# Activity
Write out the stretch of lines below that begins at the line with "# ... lines 1340 to 1355 stand in the diff" and ends at the line with "# ... lines 1382 to 1424 left out", including both, exactly as given and nothing more.

[[ Extracted information open ]]

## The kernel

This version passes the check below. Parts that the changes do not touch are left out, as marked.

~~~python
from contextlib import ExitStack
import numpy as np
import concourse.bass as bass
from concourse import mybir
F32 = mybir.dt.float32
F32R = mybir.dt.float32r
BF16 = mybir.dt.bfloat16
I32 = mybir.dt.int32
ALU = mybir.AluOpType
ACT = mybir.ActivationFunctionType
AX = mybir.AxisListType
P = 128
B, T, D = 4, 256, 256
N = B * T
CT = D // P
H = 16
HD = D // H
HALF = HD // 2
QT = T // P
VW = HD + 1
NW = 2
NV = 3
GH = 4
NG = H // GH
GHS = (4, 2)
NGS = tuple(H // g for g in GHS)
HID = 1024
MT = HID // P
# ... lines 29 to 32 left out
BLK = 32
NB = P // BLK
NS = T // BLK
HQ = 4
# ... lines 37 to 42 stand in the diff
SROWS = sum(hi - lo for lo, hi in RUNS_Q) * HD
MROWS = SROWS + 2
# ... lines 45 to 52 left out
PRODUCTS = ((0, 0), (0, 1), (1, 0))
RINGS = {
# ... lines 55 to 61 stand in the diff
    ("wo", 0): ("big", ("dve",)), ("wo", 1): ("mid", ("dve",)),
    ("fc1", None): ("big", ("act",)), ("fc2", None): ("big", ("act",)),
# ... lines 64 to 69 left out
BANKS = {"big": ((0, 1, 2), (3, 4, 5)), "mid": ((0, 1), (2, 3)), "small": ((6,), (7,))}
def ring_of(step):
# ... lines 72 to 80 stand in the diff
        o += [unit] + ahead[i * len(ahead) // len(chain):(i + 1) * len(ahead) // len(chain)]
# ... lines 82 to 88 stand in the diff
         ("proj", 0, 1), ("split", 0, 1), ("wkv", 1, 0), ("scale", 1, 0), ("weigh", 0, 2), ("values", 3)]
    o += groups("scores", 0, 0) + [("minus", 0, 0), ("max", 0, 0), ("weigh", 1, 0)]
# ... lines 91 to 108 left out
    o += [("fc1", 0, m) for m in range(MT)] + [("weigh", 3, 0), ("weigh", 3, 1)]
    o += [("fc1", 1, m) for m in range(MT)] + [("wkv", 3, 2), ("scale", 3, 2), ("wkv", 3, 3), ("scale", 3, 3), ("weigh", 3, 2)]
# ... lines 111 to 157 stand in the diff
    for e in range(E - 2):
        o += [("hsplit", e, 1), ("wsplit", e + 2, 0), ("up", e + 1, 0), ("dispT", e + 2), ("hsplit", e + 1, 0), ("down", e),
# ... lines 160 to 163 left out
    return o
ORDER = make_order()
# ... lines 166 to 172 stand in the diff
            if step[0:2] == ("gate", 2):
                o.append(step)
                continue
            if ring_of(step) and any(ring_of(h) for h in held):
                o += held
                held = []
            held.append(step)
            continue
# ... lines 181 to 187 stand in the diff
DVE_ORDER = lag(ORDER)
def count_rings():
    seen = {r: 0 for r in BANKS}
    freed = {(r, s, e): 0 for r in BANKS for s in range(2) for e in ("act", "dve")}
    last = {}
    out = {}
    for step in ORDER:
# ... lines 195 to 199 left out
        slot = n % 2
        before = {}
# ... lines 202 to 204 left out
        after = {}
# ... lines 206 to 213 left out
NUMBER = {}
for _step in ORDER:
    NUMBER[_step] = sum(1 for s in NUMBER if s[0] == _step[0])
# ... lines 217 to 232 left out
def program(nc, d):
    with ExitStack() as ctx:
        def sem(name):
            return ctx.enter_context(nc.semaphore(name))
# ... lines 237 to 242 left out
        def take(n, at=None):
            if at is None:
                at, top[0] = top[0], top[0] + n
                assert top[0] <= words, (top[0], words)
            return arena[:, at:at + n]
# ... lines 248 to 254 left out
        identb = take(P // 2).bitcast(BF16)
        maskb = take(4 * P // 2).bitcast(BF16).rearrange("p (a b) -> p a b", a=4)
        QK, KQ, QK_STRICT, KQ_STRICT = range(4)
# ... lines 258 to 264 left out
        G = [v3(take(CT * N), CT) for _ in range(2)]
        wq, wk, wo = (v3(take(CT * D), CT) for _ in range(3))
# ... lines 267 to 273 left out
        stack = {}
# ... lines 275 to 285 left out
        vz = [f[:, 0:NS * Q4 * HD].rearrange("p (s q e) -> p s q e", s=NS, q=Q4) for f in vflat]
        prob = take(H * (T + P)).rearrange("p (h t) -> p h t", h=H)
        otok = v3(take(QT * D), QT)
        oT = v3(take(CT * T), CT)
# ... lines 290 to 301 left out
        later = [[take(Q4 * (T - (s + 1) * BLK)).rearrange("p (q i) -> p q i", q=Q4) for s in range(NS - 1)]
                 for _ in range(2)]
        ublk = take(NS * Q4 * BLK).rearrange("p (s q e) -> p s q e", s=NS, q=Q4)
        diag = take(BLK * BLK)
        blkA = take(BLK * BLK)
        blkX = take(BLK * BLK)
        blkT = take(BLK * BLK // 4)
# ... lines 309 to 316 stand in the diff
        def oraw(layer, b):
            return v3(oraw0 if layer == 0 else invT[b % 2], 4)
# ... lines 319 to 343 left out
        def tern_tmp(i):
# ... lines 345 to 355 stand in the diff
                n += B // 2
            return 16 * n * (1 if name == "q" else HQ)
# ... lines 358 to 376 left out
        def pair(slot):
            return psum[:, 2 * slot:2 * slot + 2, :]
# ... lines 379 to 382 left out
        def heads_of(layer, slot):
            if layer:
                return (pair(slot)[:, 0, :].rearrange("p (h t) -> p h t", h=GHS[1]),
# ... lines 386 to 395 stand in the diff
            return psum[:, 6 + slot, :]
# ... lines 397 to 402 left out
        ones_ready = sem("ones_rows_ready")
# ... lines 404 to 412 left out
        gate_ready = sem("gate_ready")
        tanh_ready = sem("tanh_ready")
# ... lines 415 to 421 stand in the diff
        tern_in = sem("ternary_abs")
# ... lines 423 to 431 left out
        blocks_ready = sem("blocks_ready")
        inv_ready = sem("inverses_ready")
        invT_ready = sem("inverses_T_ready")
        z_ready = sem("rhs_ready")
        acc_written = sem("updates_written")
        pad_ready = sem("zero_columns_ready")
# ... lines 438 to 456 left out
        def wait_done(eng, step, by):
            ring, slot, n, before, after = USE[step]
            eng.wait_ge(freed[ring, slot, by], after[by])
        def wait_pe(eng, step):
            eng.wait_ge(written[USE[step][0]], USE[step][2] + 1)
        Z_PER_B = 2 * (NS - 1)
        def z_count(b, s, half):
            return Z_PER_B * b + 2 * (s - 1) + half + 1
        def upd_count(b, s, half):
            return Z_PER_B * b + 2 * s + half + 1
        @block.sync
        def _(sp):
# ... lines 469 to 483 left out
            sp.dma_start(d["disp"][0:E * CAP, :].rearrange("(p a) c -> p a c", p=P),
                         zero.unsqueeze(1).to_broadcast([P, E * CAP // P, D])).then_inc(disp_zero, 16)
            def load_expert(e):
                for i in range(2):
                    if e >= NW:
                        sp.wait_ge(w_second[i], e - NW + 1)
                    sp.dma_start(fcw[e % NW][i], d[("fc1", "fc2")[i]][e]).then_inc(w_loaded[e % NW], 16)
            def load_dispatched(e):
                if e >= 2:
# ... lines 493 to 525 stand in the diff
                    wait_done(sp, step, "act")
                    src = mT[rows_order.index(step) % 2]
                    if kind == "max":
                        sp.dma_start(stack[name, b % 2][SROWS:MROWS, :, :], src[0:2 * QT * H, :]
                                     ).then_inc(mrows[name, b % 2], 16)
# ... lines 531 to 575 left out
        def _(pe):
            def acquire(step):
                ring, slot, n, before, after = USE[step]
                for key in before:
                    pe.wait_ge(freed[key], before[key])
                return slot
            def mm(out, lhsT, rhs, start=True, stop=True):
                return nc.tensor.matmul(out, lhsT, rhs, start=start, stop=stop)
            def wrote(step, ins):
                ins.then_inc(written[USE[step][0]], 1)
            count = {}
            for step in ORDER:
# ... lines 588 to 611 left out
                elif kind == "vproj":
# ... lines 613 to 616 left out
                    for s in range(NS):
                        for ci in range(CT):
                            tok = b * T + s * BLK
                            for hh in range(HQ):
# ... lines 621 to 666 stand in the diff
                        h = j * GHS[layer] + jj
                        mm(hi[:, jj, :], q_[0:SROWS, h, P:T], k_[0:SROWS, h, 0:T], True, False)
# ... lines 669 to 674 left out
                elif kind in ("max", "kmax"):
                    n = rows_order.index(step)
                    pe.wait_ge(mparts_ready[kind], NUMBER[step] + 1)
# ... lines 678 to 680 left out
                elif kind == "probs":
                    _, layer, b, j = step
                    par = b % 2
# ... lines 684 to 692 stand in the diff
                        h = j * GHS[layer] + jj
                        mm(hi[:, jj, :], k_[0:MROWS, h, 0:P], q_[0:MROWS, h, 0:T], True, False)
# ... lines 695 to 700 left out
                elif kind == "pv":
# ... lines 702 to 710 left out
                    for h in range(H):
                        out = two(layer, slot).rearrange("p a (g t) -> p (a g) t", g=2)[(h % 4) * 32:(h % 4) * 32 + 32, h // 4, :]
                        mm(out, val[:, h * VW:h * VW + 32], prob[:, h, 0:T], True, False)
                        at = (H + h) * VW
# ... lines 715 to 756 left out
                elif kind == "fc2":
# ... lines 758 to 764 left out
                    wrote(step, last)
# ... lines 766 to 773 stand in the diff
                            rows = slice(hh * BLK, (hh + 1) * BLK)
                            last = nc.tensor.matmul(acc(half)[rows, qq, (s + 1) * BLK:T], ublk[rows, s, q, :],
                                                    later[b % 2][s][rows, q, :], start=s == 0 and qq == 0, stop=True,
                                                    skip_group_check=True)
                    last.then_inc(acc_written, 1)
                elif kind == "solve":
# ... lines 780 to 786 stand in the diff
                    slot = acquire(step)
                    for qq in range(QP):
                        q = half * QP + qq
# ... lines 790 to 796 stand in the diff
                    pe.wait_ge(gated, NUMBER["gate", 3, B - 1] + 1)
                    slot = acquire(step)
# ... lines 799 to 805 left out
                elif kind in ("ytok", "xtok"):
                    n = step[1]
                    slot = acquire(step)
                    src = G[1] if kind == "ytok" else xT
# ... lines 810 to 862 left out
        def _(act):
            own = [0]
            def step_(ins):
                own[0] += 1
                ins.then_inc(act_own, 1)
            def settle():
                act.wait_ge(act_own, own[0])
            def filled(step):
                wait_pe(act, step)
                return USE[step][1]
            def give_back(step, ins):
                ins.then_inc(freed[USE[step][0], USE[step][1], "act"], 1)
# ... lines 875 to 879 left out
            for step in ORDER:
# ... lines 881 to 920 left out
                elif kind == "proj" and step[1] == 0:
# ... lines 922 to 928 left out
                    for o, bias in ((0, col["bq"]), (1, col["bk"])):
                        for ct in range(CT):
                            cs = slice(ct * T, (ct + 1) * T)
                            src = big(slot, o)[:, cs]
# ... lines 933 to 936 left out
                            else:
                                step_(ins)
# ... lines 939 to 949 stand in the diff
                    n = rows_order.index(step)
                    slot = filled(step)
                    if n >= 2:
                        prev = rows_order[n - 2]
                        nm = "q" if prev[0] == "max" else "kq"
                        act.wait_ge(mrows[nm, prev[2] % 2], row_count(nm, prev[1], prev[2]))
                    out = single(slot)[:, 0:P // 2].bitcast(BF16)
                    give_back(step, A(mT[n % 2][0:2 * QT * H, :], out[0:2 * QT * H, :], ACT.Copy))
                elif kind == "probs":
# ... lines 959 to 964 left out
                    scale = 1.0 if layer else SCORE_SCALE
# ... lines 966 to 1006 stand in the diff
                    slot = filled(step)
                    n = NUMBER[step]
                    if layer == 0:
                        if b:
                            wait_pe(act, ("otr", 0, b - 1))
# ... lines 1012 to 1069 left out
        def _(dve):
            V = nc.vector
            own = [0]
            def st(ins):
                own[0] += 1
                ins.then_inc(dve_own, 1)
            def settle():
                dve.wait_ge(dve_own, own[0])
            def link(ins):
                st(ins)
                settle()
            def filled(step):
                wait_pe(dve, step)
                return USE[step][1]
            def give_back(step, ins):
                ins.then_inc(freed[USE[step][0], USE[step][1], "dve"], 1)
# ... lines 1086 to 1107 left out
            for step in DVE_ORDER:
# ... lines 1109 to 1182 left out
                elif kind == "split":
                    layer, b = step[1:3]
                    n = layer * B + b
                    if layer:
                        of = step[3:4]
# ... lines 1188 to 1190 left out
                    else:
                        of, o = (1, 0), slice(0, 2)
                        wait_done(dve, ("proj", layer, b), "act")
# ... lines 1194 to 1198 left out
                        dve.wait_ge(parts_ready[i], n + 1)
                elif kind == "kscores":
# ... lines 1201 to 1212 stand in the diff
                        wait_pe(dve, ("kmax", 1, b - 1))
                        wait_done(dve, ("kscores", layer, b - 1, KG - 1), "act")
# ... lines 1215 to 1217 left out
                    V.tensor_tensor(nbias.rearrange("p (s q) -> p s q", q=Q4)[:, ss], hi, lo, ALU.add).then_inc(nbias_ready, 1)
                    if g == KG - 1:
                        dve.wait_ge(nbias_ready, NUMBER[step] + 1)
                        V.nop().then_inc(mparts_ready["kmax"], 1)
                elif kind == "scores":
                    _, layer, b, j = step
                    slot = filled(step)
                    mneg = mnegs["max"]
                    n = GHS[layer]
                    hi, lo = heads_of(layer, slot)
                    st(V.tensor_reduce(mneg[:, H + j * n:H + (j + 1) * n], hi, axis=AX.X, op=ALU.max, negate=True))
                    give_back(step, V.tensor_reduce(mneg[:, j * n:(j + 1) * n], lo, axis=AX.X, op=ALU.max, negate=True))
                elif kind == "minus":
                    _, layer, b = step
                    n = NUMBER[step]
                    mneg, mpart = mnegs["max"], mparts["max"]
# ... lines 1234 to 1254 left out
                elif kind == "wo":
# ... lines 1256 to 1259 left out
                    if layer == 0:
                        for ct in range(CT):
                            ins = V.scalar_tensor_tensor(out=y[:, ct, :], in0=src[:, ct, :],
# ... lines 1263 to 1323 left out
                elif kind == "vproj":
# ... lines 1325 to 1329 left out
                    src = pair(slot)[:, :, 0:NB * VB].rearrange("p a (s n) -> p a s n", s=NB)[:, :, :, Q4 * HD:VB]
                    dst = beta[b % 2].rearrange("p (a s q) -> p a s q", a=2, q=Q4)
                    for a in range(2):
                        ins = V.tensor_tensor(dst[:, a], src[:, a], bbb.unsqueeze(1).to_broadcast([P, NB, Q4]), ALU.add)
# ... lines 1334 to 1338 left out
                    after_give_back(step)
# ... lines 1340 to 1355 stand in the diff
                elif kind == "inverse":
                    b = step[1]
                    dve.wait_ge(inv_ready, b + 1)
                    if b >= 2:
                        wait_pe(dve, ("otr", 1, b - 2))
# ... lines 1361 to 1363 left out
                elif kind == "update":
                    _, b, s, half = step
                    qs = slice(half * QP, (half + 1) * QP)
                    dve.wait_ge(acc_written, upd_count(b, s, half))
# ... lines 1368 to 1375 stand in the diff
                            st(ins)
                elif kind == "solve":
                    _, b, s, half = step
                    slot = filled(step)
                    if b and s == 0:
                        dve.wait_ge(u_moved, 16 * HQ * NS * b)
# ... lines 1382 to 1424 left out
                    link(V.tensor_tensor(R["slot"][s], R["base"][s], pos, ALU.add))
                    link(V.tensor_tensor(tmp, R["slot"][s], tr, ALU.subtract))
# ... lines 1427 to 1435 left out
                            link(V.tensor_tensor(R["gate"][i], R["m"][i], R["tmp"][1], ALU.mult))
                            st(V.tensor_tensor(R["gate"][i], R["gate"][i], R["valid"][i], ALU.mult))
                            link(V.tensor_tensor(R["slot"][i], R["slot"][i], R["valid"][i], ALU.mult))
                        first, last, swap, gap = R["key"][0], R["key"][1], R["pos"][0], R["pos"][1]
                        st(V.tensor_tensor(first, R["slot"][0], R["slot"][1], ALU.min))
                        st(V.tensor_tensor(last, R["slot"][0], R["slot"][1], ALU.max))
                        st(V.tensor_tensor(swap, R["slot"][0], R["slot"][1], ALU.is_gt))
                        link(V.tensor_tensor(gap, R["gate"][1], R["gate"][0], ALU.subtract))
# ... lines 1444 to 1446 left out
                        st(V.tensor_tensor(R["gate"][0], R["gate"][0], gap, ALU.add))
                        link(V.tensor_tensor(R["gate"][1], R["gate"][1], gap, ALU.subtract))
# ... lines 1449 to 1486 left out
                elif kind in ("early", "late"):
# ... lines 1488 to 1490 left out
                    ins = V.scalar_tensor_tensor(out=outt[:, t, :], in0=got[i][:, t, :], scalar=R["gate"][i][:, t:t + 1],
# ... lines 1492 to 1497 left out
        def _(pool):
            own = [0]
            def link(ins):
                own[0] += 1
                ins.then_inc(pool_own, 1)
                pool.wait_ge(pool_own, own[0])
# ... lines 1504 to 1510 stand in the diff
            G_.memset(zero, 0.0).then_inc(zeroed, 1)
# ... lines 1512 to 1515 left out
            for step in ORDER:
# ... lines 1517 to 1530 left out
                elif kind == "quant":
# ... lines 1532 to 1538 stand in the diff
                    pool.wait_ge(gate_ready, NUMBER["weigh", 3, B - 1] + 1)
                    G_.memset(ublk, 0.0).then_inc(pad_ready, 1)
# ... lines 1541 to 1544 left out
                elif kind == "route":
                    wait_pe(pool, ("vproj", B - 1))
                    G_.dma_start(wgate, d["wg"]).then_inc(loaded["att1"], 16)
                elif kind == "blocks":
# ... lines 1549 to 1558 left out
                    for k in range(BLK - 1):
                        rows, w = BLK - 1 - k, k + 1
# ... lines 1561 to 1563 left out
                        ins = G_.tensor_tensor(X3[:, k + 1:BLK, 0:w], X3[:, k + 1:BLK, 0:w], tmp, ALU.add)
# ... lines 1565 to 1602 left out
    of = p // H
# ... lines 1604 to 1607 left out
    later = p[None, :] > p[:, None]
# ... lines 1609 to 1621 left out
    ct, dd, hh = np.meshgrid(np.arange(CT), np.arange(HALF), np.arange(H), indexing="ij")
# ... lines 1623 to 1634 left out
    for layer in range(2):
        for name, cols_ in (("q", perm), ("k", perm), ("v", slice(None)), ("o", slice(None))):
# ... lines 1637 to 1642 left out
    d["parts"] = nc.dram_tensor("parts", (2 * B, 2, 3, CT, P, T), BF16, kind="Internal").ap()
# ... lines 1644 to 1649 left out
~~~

[[ Extracted information closed ]]

# Exercise response
# ... lines 1340 to 1355 stand in the diff
                elif kind == "inverse":
                    b = step[1]
                    dve.wait_ge(inv_ready, b + 1)
                    if b >= 2:
                        wait_pe(dve, ("otr", 1, b - 2))
# ... lines 1361 to 1363 left out
                elif kind == "update":
                    _, b, s, half = step
                    qs = slice(half * QP, (half + 1) * QP)
                    dve.wait_ge(acc_written, upd_count(b, s, half))
# ... lines 1368 to 1375 stand in the diff
                            st(ins)
                elif kind == "solve":
                    _, b, s, half = step
                    slot = filled(step)
                    if b and s == 0:
                        dve.wait_ge(u_moved, 16 * HQ * NS * b)
# ... lines 1382 to 1424 left out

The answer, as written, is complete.